La Safranière

« Ce qui est certain, c’est que le temps est long, dans ces conditions, et nous pousse à le meubler d’agissements qui, comment dire, qui peuvent à première vue paraître raisonnables, mais dont nous avons l’habitude. Tu me diras que c’est pour empêcher notre raison de sombrer. C’est une affaire entendue. Mais n’erre-t-elle pas déjà dans la nuit permanente des grands fonds. »

Samuel Beckett, En attendant Godot

L’œuvre présentée ici se trouve à la frontière du travail documentaire et de la photographie plasticienne.

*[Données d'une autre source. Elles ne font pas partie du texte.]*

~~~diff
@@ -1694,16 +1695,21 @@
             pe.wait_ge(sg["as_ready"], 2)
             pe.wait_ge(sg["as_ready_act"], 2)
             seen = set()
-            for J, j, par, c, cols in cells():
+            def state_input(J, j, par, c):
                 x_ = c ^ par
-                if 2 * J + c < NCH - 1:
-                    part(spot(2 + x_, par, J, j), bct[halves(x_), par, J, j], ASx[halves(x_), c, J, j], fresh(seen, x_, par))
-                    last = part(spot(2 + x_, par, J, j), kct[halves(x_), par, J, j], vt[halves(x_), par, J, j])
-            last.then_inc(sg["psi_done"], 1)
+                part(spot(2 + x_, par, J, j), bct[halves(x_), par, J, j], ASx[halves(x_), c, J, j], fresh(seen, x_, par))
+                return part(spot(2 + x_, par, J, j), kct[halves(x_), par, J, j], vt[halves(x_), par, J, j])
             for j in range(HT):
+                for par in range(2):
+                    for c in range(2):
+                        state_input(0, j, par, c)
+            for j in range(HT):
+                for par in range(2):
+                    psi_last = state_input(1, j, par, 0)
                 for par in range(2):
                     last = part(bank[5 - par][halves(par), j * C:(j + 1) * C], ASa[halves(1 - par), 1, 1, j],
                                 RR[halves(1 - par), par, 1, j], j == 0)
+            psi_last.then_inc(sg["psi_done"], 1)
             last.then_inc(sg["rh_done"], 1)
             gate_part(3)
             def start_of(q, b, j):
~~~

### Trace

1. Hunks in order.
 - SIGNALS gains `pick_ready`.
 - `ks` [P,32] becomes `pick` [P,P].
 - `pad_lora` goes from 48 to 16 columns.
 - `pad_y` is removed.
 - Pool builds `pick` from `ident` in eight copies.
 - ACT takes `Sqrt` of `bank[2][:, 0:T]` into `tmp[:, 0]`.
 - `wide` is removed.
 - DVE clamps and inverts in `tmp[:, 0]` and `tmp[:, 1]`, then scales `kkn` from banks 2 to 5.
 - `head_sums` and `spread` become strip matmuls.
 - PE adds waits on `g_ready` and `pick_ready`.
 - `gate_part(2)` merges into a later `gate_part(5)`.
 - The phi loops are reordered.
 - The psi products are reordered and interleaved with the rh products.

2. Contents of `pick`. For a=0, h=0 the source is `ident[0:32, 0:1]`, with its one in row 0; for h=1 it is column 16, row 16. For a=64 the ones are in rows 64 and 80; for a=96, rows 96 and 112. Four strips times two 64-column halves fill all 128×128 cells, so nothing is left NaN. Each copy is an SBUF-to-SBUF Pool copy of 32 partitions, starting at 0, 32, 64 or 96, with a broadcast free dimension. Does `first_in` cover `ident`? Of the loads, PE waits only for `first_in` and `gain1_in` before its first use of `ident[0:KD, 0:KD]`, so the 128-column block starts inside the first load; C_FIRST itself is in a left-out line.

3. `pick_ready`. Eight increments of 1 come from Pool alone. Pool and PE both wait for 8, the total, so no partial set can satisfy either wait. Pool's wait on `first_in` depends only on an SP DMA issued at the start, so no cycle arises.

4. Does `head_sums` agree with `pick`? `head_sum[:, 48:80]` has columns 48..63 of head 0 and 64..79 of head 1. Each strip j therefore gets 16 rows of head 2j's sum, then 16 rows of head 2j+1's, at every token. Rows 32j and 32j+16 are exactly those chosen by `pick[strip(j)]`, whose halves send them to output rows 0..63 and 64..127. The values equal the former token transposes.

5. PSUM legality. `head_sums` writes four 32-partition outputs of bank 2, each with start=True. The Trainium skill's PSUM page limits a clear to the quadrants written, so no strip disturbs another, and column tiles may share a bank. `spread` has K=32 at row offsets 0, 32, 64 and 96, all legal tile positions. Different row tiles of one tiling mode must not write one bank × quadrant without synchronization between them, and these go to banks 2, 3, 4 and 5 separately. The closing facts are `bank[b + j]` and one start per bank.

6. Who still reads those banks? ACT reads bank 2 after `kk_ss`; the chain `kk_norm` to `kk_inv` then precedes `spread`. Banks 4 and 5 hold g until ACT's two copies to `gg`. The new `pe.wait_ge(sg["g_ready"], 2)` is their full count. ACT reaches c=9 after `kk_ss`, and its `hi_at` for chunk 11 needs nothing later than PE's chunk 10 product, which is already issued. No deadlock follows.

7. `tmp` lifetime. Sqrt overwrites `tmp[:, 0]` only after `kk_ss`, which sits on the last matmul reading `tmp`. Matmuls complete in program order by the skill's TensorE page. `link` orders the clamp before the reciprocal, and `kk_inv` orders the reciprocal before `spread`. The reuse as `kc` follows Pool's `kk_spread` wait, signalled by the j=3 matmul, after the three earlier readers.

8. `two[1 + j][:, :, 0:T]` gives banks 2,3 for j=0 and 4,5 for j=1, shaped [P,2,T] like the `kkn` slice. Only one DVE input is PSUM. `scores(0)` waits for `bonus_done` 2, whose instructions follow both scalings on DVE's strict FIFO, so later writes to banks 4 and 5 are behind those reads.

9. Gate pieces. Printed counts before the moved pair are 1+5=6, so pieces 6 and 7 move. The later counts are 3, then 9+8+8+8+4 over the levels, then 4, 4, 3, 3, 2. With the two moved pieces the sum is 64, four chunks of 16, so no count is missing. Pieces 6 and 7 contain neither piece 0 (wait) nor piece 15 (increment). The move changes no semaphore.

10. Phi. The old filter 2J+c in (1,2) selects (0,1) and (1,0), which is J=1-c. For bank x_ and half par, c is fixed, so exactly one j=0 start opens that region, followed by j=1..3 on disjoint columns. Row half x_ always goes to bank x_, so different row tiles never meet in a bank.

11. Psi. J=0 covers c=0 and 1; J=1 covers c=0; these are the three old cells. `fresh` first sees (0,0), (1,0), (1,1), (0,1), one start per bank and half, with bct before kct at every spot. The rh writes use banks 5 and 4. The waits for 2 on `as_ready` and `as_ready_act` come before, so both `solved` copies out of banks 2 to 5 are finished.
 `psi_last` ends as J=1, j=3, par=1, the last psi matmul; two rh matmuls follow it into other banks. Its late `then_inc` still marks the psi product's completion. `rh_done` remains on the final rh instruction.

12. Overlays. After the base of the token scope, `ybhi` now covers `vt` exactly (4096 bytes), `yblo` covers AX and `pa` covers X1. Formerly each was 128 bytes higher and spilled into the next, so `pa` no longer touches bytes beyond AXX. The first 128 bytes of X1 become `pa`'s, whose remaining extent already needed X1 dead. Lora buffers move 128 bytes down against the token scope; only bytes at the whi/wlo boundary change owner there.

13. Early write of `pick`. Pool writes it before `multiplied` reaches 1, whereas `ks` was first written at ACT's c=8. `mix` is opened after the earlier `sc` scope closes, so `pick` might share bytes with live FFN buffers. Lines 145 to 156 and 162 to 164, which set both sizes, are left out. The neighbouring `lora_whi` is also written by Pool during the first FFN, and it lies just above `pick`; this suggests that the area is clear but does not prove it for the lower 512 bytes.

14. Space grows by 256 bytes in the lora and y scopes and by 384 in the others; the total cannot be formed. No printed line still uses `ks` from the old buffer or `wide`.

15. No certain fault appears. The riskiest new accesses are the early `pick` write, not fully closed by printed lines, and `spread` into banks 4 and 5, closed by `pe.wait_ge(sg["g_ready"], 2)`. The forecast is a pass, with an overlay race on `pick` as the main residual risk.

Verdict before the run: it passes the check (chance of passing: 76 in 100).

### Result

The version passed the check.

Installée au cœur de la Brocéliande depuis presque cinq ans, Elle y développe une culture d'aromates et d'épices au sein de sa petite exploitation agricole. Cette année-là, la safranière souffre d’un retard à la floraison. La cueillette qui reste un travail exclusivement manuel ne peut se faire. S’installe alors l’attente et l’incertitude. De cette incertitude naît l’inquiétude et le doute sur les possibilités qui se présentent à elle. L’avenir qui semblait assuré et programmé n’est pas présent. L’humain qui a en vain tenté de maîtriser en organisant la nature se voit désœuvré. Il doit attendre. Cette floraison qui ne vient pas crépuscule après crépuscule l’oblige à accepter de ne jouer le rôle de contemplatrice dans cette cohabitation avec l’environnement. A l’image de la fleur du Safran qui pousse à ras de terre et où il faut se baisser au plus près d'elle pour apercevoir les premiers crocus destinés à être cueillis, les photographies sont réalisées en grand plan au plus près du sujet et des éléments qui l’environne. L’atmosphère crépusculaire n’est pas sans rappeler la scène d’ouverture de la célèbre pièce de Samuel Beckett, où deux comparses se retrouvent la nuit tombante sur un chemin de campagne pour y un attendre Godot.